漫画史研究者の日常雑記。はてなダイアリーのサービス停止に伴いこちらに移転。はてなダイアリーでのエントリもそのまま残っています。

ところで昨日は

九大・六本松キャンパスで研究会でした。
いつもの玉川博章さん、稗島武さん、山田暢子さん、金慈恵さん、中村テーマさんのほか、今回は九大・芸術工学部4年生の吉冨友紀子さんに参加してもらって発表してもらいました。
吉冨さんは今、「少女マンガの主人公の顔の表現について」というタイトルの卒業論文に取り掛かっていて、その中間報告をしてもらい、みんなでいろいろ話しました。簡単にまとめると、現在の少女マンガの中で「かわいい」ということになっている登場人物の顔がどう描かれているかをいくつかのポイントに分けて調べ、どこがどうなってるとその子が「かわいい」ことの記号になるか、をリストアップする、という感じですね。例えば、『なかよし』、『りぼん』、『ちゃお』などの場合、「かわいい」主人公はみんな、目の縦の長さが、顔の縦の長さの何分の一以上になってる、とかです。
目の長さ比のほか、眉毛、まつげ、唇、髪型等々のポイントに分けて、読者層と出版社ごとに、主要な少女誌7、8誌掲載の全作品の主人公についてそれを調べる作業を進めていて、目の長さと顔の長さの比率とかもちゃんと正面向いた顔のコマを探して測って計算されてます。

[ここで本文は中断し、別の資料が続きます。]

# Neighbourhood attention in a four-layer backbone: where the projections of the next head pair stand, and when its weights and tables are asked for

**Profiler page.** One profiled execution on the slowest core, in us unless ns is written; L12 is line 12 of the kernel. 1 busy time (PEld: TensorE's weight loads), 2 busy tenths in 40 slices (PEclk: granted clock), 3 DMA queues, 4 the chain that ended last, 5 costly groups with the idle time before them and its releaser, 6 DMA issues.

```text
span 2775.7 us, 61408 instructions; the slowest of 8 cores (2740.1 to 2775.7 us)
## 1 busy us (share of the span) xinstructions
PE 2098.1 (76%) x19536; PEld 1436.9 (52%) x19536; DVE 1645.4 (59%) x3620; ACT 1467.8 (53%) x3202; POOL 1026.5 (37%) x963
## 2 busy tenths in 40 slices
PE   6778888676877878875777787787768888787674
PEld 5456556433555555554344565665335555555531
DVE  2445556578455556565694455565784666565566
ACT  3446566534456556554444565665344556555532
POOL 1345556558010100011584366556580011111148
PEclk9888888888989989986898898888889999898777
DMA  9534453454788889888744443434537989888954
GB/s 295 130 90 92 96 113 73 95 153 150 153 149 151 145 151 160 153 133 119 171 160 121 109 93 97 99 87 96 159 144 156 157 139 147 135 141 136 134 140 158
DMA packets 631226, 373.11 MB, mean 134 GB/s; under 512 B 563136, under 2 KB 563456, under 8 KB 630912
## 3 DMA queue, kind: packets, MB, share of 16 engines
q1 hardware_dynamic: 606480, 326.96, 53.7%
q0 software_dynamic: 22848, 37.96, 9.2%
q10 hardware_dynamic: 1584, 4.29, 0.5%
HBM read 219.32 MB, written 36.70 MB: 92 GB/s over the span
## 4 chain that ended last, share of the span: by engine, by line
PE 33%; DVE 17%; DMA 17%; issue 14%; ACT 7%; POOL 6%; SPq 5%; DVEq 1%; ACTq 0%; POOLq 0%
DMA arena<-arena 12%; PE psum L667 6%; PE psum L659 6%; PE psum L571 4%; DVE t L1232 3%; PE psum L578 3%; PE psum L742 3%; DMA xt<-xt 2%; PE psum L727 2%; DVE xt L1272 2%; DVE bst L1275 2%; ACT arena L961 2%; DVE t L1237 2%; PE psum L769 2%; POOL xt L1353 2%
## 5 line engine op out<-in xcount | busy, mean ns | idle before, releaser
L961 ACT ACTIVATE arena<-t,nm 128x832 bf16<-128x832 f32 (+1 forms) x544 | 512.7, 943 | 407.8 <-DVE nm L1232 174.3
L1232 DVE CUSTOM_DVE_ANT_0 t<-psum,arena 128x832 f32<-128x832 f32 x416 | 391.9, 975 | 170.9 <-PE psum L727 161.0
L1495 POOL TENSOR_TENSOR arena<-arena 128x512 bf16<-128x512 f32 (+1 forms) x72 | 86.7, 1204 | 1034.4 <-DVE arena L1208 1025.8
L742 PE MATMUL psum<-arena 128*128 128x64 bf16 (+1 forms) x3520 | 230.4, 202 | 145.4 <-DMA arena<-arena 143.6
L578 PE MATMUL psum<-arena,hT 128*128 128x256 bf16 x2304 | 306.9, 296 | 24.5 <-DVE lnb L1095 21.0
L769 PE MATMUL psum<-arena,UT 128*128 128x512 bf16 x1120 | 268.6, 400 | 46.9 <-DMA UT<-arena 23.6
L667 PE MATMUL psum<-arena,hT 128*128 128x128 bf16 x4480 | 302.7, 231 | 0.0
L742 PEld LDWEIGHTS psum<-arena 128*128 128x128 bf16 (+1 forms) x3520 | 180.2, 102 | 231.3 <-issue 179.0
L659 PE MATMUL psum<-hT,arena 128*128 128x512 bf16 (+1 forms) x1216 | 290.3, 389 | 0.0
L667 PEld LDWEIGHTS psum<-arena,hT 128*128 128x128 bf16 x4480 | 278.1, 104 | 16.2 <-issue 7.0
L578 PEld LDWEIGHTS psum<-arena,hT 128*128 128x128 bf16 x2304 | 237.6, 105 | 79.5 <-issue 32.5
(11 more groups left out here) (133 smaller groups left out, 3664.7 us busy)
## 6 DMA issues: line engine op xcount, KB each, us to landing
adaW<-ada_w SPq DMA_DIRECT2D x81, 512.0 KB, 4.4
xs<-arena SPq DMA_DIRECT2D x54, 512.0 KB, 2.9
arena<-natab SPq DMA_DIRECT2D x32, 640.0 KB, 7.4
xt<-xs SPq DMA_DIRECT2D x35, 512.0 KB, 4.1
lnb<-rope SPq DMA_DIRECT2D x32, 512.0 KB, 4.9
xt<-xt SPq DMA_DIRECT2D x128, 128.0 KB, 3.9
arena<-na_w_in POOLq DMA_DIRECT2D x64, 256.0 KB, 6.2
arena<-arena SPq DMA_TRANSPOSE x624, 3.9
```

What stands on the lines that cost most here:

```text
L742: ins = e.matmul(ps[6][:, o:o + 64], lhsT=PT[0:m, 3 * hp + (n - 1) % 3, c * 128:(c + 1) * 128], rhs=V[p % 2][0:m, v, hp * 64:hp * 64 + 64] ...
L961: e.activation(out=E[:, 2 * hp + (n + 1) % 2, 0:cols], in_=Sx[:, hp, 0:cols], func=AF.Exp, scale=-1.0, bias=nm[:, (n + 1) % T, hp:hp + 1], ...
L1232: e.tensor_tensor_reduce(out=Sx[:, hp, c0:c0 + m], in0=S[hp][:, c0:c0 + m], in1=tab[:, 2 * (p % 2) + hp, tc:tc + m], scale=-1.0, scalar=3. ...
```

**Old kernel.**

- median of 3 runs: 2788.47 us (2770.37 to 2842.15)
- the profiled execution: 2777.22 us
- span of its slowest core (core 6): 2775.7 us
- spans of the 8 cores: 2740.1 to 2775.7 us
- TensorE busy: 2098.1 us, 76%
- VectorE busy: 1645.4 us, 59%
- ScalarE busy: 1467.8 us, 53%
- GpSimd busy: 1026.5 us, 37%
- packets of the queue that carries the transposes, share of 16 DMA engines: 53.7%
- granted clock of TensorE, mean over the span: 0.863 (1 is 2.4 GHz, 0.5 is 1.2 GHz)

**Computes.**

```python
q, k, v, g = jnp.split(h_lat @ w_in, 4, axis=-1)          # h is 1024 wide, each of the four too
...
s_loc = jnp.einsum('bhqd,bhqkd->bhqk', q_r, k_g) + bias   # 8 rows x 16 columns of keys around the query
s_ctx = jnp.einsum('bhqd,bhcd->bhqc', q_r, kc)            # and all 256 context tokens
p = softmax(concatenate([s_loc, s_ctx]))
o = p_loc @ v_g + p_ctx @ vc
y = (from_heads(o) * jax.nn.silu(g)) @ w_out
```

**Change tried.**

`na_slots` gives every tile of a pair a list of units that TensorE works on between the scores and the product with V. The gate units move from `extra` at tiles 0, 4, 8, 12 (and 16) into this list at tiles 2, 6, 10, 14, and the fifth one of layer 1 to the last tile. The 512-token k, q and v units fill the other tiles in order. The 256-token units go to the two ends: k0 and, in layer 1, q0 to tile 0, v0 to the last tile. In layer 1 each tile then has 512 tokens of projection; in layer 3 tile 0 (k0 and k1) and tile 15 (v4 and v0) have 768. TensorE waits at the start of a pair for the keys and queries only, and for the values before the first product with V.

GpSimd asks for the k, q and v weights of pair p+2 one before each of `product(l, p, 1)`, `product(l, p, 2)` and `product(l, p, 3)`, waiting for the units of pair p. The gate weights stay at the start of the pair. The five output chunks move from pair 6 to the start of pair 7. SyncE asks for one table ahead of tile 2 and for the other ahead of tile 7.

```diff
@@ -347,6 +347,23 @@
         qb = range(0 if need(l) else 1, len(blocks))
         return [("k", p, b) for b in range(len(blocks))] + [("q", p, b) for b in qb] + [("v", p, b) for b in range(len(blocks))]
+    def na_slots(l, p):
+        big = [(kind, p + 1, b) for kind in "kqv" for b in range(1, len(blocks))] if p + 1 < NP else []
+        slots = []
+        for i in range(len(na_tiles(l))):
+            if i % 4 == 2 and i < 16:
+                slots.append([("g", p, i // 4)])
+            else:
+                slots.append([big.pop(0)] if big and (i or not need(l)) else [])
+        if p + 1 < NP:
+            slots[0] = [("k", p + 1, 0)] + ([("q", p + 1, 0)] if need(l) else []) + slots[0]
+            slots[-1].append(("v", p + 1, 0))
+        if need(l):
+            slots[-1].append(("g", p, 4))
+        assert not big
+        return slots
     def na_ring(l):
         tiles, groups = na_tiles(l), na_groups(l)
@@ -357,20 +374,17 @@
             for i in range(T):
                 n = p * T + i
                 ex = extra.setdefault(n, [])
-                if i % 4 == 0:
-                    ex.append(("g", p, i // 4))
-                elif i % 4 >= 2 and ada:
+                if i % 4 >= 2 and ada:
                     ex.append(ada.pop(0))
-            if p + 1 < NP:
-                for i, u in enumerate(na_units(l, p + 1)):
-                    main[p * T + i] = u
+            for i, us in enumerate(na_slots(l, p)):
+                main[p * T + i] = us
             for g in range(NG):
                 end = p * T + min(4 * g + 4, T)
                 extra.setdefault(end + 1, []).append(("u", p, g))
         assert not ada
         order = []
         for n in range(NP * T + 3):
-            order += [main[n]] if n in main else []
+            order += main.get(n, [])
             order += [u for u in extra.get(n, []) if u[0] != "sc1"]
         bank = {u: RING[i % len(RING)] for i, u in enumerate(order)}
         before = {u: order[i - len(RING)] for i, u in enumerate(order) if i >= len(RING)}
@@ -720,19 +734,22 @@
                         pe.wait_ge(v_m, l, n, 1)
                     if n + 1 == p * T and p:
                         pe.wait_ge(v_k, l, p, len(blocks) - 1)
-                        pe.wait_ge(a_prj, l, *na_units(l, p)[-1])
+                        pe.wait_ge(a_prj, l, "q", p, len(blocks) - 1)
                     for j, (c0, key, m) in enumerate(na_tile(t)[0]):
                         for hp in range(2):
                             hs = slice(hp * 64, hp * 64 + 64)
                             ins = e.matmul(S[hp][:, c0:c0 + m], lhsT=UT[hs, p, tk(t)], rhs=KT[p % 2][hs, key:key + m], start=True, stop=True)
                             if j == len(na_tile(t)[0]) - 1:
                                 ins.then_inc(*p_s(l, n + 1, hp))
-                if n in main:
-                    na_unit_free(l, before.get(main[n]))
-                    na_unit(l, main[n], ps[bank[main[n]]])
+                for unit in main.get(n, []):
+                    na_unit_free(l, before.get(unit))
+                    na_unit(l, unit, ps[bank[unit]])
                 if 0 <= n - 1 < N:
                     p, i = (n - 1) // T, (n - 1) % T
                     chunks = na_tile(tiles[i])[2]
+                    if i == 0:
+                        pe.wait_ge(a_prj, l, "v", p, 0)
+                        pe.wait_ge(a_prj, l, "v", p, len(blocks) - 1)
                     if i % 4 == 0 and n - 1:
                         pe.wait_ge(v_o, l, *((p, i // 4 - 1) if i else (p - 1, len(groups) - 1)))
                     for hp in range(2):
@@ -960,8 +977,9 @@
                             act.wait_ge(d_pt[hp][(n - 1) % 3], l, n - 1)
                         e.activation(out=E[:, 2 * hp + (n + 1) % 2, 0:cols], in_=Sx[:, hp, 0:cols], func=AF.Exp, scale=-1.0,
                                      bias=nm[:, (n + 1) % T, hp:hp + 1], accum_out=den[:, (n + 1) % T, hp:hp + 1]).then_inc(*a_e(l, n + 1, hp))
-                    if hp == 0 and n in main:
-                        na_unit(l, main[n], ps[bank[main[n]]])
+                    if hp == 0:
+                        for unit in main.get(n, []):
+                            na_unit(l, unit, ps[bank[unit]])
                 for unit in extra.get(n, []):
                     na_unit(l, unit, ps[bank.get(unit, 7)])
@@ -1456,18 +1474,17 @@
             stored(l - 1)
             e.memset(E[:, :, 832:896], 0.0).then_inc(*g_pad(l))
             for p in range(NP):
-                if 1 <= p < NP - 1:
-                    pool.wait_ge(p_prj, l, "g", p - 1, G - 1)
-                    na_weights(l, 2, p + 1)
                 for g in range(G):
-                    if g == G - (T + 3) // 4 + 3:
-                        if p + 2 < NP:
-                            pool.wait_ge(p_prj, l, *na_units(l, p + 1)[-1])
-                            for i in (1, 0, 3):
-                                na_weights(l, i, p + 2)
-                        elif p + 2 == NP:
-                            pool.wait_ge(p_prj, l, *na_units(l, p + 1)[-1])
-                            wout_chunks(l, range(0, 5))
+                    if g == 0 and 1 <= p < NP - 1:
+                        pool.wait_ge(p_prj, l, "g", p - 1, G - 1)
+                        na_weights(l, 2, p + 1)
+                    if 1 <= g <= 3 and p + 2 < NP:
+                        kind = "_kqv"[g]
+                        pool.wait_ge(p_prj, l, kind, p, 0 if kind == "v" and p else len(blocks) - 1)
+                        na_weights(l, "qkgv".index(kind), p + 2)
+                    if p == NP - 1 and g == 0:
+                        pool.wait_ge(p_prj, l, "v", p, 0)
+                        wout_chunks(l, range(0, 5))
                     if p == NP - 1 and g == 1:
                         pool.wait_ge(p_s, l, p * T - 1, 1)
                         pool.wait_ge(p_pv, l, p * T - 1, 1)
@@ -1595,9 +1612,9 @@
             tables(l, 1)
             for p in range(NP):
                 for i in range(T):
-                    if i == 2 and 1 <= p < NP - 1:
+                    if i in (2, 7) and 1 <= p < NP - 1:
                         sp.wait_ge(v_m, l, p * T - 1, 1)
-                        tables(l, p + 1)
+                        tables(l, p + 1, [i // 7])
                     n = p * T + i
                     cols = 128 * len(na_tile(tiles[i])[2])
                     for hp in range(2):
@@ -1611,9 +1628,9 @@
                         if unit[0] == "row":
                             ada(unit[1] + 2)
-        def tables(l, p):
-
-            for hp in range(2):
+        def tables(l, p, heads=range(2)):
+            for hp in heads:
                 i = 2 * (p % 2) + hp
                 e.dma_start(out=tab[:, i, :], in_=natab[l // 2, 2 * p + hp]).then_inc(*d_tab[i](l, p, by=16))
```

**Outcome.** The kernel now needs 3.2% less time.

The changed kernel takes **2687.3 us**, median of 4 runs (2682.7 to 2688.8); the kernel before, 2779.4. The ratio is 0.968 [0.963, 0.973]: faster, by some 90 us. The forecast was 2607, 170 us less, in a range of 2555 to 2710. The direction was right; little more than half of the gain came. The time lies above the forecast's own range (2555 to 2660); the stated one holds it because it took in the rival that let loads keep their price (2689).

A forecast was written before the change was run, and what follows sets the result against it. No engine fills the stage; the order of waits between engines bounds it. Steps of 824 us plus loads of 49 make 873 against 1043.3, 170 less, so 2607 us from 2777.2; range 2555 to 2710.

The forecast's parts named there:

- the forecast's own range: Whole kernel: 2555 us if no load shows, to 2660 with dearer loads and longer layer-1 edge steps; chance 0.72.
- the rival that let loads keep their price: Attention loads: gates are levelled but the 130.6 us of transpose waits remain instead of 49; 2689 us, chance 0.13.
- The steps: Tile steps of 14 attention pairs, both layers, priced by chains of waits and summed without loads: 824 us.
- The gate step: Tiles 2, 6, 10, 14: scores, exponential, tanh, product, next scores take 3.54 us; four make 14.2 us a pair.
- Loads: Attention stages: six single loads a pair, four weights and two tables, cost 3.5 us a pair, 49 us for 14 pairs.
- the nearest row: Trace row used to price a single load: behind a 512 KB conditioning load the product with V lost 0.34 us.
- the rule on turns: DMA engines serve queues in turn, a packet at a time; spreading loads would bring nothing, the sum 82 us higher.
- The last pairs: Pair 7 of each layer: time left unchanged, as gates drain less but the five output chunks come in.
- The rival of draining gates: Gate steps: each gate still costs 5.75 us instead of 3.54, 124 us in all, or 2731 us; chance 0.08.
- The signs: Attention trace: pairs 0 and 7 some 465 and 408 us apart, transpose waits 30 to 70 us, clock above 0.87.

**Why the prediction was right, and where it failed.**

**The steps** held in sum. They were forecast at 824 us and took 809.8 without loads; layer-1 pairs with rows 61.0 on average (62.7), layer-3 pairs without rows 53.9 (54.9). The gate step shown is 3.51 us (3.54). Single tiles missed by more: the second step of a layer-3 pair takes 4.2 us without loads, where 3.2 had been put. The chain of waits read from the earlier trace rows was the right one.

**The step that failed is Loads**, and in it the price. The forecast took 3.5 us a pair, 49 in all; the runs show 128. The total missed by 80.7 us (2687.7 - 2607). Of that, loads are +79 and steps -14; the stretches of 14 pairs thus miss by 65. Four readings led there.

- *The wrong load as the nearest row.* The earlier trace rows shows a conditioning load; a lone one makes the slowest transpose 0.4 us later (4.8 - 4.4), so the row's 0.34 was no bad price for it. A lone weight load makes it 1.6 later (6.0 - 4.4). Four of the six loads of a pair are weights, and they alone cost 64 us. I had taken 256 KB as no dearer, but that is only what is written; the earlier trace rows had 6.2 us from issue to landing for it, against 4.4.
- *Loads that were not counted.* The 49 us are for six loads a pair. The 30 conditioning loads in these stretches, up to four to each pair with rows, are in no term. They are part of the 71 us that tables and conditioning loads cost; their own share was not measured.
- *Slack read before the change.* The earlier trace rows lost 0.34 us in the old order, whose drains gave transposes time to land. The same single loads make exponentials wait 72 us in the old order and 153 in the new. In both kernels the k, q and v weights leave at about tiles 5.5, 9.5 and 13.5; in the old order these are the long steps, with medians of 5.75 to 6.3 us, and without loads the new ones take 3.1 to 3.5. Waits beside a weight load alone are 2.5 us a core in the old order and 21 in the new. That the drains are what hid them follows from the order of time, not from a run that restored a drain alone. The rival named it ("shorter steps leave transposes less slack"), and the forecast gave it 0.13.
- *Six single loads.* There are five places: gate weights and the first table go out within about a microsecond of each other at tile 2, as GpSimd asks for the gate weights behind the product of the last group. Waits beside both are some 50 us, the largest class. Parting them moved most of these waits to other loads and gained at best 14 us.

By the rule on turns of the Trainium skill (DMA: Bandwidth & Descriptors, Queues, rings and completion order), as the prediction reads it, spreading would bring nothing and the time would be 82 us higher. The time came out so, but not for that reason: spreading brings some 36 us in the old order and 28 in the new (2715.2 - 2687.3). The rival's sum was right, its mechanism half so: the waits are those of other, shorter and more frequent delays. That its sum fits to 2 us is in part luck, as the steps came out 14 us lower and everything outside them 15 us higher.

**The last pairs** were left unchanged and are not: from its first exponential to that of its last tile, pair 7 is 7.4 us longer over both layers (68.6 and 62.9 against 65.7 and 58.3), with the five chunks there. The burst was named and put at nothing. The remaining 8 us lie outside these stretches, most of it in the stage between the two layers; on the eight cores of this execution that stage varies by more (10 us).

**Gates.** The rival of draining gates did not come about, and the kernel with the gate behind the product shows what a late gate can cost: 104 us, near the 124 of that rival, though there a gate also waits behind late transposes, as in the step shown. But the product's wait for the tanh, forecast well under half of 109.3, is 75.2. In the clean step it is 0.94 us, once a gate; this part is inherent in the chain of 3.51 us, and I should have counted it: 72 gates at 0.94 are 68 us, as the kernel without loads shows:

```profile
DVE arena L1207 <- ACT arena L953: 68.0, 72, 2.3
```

これって、誰もが「誰かやってくんないかな」と思いつつ、面倒だから自分ではやらないというタイプの作業なわけで、それこそ、コンピュータグラフィックスとか「顔学」とか認知科学とかの分野ではこれと似たような研究はあるんでしょうが、マンガを素材にジャンルのコードの問題としてやったものは、僕の知るかぎり、ないので、このレベルでちゃんとやって、対象年齢ごと、あるいは出版社ごとのコードの違いが出てくれば、マンガ学会の学会誌とかに出せるよね、という話になりました。
吉冨さんはもう就職が決まっていて、さしあたり研究者への道を歩む予定はないのですが、別にそういう人の、生涯に一本の論文でも、いいものなら学会誌に載せて蓄積していくことは、マンガ研究全体の発展につながるわけです。いまや多分、全国でかなりの数の卒業論文がマンガをテーマに書かれているわけで、その中にはそうした蓄積の中に含まれるべきレベルのものもあると思うんですよね。そういうものをそのまま埋もれさせないように、大学で自分の学生がマンガをテーマにしたものを書いて、これは出来がいいなと思った先生は、どんどんマンガ学会に投稿させてほしいなー、などと思った昨日の夜なのでした。